Deploy Model for Inference
Model Deployment
Streams → Actions → Deploy
In the Stream menu of Edge Conductor, you can deploy the AI Model obtained through the model training request to an Edge. The deployed AI Model performs inference along with the Inference Pipeline and outputs the results. When deploying an AI Model, the AI Solution information related to that model is also deployed. The Edge App installed on the Edge runs the Inference Pipeline using the deployed AI Model. Therefore, the AI Model must always match the version of the Inference Pipeline. For example, if there are Version 1 and Version 2 of an AI Solution, and Version 1 of the Inference Pipeline is deployed on the Edge, deploying an AI Model made with Version 2 will also deploy Version 2 of the Inference Pipeline to the Edge.
To deploy an AI Model:
- Navigate to the Edge Conductor and login.

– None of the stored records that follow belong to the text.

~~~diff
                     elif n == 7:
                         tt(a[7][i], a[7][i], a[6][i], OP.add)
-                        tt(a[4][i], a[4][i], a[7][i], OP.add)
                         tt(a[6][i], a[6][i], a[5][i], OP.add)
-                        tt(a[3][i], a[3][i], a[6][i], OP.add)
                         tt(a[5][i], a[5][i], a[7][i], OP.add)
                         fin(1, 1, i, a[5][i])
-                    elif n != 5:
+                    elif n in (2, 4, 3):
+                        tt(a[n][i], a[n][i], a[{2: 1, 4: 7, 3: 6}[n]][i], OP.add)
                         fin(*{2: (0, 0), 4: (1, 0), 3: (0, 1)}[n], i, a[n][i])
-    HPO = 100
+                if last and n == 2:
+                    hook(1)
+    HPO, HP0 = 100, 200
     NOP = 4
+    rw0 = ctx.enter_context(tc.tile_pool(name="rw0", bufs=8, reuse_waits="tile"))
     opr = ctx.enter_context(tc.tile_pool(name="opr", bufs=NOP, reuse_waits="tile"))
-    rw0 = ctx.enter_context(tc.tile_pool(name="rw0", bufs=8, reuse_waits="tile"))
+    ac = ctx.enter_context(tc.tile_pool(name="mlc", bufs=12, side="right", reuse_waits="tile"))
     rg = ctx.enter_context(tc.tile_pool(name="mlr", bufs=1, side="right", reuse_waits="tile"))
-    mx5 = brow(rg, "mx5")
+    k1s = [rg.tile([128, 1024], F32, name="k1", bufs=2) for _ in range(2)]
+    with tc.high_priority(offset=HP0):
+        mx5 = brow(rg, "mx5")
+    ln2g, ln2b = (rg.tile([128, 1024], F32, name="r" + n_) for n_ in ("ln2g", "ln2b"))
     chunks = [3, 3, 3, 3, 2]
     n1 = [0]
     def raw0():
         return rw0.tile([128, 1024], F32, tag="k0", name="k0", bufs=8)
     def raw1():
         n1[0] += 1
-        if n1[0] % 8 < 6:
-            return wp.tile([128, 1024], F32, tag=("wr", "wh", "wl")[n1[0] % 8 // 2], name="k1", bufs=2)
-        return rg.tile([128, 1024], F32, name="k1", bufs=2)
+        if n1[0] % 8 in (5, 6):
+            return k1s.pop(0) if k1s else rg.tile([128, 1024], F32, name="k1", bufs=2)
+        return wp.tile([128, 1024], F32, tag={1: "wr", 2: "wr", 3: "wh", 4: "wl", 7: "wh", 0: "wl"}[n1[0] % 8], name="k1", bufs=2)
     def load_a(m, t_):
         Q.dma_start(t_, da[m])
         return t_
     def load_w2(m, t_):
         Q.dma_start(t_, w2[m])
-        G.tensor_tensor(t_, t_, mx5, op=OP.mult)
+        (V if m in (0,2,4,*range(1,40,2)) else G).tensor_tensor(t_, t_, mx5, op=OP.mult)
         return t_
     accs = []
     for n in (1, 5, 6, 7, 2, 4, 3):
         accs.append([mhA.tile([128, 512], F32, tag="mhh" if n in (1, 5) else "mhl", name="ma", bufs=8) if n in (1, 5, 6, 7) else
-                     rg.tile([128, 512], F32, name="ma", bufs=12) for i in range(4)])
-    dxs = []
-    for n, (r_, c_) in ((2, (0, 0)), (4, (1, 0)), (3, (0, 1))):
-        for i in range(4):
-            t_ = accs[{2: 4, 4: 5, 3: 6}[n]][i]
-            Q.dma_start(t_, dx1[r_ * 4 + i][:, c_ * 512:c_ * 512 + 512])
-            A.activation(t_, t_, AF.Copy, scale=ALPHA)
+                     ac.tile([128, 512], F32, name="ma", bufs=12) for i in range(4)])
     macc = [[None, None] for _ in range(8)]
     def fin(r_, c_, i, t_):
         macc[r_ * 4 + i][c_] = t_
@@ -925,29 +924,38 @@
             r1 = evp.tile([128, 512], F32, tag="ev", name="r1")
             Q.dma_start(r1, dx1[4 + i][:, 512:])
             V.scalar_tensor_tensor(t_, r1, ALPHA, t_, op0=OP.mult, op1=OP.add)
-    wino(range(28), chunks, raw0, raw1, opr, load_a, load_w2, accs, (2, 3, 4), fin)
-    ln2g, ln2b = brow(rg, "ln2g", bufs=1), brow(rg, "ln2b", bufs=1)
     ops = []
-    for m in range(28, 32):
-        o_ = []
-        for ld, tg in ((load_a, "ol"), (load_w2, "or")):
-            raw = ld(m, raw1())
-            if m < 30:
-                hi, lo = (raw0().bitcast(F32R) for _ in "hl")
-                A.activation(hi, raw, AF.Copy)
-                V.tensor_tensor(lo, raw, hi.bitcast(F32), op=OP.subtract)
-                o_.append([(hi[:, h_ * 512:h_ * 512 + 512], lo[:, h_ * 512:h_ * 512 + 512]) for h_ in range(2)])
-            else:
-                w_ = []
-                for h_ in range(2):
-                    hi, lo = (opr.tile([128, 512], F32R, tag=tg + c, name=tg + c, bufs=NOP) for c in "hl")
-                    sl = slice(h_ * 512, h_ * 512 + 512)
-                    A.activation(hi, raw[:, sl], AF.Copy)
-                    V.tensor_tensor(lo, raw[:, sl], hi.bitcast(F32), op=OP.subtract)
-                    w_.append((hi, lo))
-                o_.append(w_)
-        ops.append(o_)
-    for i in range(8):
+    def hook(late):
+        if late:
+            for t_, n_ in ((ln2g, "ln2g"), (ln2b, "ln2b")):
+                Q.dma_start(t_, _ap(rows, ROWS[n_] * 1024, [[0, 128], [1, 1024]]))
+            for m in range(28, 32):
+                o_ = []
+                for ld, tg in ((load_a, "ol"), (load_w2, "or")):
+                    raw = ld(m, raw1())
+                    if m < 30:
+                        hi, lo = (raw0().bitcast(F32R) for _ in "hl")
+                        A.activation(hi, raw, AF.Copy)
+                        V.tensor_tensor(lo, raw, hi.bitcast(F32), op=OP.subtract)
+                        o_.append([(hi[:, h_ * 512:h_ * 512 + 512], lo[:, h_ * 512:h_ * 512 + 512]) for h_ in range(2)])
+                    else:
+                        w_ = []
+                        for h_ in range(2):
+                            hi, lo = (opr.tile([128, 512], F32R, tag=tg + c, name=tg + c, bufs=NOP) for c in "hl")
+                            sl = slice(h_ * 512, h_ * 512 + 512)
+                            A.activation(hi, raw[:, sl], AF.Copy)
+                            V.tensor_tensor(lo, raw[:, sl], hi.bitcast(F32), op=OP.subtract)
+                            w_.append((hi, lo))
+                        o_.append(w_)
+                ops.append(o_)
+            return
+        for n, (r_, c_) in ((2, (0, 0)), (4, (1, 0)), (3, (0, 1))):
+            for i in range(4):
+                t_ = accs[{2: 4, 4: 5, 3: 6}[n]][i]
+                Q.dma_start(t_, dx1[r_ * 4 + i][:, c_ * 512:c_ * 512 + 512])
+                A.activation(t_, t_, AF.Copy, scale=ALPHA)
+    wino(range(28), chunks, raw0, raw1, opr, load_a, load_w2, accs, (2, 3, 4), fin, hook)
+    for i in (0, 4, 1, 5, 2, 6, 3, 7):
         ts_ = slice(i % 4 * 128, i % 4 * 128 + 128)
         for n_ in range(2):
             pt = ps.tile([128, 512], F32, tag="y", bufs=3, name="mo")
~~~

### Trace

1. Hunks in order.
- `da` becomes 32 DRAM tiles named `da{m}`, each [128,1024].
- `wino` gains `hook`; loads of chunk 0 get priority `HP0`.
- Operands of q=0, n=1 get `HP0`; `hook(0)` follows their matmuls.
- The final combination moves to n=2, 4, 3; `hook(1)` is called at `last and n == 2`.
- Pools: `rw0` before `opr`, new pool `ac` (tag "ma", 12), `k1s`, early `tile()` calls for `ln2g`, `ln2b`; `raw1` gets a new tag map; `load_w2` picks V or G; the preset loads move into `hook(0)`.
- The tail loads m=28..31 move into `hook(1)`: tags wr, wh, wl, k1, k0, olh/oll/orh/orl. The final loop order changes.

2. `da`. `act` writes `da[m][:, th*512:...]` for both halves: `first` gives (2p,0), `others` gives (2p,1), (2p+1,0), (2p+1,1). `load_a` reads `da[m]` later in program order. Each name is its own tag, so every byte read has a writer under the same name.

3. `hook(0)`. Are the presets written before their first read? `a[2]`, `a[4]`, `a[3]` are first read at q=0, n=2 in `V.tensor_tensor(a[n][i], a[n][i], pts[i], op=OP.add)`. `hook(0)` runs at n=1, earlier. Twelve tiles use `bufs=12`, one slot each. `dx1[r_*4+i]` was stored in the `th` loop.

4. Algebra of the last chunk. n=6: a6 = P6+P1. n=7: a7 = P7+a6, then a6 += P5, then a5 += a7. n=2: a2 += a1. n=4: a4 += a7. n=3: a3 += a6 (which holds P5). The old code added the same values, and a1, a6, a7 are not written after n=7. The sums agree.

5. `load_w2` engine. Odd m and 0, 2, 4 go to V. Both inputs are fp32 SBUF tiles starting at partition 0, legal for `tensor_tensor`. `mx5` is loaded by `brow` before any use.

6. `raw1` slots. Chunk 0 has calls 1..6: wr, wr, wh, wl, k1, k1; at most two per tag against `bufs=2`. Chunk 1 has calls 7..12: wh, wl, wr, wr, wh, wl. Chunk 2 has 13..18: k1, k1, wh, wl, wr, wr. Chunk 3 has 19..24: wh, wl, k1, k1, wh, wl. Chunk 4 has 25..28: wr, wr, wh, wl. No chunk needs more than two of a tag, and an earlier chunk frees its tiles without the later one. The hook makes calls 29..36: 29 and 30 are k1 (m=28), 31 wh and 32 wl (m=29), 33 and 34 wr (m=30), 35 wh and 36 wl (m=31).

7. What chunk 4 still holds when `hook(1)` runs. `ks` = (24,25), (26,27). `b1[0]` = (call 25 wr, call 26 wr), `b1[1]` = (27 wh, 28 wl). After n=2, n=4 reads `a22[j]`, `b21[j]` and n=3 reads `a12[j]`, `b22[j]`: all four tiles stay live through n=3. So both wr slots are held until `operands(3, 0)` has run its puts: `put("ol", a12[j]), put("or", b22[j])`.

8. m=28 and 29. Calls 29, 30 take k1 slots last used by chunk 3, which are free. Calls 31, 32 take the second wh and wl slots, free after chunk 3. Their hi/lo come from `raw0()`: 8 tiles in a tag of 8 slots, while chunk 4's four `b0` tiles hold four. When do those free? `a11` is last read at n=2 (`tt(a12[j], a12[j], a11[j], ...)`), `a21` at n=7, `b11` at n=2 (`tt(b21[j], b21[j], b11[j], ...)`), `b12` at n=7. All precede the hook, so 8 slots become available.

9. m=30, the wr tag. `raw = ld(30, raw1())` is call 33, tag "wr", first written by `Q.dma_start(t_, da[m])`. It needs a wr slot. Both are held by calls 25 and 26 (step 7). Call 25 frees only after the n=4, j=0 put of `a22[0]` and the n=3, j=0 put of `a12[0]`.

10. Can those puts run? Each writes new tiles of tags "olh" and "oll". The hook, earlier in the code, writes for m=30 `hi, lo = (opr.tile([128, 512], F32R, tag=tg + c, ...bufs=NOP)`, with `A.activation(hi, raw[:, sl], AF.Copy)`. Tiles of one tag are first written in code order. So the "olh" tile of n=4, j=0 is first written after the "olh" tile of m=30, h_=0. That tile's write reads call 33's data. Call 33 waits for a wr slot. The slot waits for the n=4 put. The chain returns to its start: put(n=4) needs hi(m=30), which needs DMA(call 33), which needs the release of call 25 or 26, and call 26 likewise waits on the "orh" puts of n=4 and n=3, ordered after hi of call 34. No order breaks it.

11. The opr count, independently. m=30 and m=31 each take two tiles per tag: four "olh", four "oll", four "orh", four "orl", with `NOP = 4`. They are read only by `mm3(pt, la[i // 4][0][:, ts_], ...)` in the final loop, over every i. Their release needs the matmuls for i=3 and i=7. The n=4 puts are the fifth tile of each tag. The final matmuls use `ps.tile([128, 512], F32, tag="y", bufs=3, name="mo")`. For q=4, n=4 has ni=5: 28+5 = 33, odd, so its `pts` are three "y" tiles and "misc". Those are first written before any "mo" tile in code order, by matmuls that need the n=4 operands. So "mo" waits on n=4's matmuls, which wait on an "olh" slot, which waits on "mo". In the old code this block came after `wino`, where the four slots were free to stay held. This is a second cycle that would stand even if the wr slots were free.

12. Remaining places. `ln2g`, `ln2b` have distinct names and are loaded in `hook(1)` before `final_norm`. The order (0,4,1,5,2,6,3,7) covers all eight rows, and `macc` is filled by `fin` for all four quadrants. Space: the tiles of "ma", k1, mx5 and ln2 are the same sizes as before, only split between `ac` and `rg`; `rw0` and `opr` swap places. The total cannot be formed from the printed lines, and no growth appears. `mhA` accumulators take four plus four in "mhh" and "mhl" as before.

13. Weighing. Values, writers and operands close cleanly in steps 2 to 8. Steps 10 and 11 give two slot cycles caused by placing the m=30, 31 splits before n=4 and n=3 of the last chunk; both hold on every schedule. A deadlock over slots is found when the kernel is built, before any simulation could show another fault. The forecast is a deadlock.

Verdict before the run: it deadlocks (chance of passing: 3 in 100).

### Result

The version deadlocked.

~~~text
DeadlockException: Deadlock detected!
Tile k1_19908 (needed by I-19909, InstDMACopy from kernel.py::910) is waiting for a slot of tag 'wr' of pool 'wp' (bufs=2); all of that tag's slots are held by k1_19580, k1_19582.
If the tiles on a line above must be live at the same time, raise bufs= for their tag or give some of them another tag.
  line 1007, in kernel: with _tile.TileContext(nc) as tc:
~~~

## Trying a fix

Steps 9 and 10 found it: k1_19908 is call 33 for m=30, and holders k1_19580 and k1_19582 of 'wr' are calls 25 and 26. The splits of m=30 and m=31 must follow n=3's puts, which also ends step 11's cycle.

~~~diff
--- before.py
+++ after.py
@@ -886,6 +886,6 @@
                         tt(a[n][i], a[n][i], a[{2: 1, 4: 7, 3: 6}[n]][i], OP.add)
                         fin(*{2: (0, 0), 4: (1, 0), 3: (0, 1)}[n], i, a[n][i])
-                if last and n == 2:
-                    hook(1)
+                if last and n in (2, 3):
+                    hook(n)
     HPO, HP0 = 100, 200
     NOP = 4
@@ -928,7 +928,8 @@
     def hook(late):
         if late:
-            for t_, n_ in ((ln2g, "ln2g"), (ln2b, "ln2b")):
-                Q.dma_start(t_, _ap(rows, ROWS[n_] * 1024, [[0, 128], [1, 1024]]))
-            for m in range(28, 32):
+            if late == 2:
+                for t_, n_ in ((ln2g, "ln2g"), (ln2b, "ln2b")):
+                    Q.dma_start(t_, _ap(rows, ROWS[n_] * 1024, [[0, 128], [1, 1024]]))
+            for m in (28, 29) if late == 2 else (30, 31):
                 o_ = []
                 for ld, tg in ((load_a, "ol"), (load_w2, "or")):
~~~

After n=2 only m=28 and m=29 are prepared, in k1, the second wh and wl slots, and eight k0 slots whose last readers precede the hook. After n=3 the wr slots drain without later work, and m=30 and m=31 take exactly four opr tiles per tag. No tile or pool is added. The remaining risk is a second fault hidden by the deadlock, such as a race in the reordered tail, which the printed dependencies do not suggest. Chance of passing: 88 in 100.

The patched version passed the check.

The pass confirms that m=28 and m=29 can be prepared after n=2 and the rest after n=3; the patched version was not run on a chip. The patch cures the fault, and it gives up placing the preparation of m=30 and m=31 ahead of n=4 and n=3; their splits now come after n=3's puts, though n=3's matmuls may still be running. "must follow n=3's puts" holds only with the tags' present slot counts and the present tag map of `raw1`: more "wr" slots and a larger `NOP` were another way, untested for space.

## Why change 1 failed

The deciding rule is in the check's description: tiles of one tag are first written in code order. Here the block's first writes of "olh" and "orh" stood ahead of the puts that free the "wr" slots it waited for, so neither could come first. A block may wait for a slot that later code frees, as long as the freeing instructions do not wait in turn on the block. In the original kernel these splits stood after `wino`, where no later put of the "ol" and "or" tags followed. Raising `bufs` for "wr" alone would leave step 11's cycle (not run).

- In the left navigation pane, choose Stream.
- Choose the stream to deploy the model. The stream status should be ready to deploy.
- Press the deploy button (rocket icon) in the stream status pane or click Actions in the upper right corner and select deploy model.
- Choose the edges where you want to deploy the model.
- Press Deploy.
Version of AI Model
Monitoring and continuously improving/optimizing the AI Model to maintain performance is one of Mellerikat's core functions. The AI Model versioning aims to track these improvements/optimization processes. The AI Model version follows these rules: v{AI Solution Version}.{Number of training in the stream}. For example, if the solution connected to the Stream is for AI Solution version 3, and the AI Model is the fourth one trained in that Stream, the version will be v3.4. This versioning rule specifies which version of the AI Solution the AI Model belongs to and how many times it has been trained for that AI Solution version, indicating how the currently operating AI Model has been improved.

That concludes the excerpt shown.